Activity: Identify every line in the records below that contains the word "index", and copy each of those lines.

Data section:
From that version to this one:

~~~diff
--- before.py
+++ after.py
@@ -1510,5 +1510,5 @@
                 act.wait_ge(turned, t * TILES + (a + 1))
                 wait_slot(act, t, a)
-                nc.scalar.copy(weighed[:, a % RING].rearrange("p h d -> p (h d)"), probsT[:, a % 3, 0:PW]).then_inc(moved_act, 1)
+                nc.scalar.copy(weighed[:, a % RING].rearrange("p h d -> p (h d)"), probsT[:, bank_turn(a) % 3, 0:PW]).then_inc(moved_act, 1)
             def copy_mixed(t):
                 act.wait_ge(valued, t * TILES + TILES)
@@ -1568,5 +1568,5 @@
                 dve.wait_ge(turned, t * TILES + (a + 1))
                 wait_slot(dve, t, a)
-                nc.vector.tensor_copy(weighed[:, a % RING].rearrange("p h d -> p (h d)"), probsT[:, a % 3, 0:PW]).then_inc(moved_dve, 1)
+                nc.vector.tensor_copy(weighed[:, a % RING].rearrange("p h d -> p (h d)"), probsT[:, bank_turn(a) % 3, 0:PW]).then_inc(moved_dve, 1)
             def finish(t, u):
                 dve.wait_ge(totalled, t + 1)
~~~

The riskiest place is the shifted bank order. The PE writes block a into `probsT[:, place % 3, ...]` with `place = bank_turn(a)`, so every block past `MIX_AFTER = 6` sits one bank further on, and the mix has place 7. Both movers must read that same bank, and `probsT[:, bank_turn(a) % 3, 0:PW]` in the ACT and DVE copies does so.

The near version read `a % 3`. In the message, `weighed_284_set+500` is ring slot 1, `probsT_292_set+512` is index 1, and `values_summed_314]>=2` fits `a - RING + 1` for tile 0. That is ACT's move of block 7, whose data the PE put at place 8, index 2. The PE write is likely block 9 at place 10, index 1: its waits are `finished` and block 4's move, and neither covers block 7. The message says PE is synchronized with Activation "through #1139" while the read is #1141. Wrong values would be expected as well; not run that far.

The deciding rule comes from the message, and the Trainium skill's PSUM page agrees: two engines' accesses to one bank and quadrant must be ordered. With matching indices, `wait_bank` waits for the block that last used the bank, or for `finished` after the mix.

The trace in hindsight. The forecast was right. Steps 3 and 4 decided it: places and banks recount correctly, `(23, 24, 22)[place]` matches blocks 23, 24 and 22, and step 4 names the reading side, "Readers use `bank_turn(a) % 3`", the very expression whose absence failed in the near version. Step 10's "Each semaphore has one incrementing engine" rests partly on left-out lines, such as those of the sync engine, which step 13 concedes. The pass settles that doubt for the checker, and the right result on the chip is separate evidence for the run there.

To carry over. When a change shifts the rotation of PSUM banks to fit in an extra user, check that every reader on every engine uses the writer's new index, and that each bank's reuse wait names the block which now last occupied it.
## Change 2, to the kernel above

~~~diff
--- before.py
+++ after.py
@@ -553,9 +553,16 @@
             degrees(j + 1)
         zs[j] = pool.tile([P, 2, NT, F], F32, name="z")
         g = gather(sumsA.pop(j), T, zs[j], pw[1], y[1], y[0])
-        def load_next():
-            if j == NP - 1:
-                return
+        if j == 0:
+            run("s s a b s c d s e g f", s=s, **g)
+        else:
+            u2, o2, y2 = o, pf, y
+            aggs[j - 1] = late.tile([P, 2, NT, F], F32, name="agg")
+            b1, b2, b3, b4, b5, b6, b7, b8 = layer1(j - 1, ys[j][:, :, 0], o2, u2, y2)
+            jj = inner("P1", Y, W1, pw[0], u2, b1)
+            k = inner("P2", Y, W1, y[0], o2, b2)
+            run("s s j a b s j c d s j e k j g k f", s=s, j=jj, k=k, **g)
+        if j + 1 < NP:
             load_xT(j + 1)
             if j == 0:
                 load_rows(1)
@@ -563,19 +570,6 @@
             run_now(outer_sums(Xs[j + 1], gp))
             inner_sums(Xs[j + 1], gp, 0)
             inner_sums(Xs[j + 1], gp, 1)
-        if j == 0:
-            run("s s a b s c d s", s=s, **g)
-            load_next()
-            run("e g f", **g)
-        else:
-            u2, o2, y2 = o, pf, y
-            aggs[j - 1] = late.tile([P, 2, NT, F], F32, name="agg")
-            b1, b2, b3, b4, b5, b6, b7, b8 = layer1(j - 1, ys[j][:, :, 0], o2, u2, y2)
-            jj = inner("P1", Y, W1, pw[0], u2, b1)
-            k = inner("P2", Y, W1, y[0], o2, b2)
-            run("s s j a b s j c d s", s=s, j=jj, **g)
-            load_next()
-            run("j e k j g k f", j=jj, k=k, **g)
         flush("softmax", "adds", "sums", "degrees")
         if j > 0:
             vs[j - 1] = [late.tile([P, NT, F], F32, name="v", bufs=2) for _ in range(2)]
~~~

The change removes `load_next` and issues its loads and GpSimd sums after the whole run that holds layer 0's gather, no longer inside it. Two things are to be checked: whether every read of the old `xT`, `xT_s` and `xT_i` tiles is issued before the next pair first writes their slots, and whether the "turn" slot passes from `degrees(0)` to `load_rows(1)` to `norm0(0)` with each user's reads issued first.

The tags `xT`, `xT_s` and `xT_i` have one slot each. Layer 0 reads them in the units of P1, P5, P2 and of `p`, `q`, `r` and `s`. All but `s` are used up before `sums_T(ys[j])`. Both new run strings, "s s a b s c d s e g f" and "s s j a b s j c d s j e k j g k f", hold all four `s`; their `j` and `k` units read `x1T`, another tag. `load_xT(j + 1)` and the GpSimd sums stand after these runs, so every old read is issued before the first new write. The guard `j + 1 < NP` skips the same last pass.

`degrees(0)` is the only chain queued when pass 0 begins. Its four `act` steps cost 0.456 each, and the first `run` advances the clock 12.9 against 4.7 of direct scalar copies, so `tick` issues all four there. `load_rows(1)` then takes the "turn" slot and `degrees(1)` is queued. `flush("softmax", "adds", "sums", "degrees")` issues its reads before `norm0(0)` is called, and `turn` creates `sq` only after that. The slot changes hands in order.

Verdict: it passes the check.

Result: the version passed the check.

Result:
The near version read `a % 3`. In the message, `weighed_284_set+500` is ring slot 1, `probsT_292_set+512` is index 1, and `values_summed_314]>=2` fits `a - RING + 1` for tile 0. That is ACT's move of block 7, whose data the PE put at place 8, index 2. The PE write is likely block 9 at place 10, index 1: its waits are `finished` and block 4's move, and neither covers block 7. The message says PE is synchronized with Activation "through #1139" while the read is #1141. Wrong values would be expected as well; not run that far.
To carry over. When a change shifts the rotation of PSUM banks to fit in an extra user, check that every reader on every engine uses the writer's new index, and that each bank's reuse wait names the block which now last occupied it.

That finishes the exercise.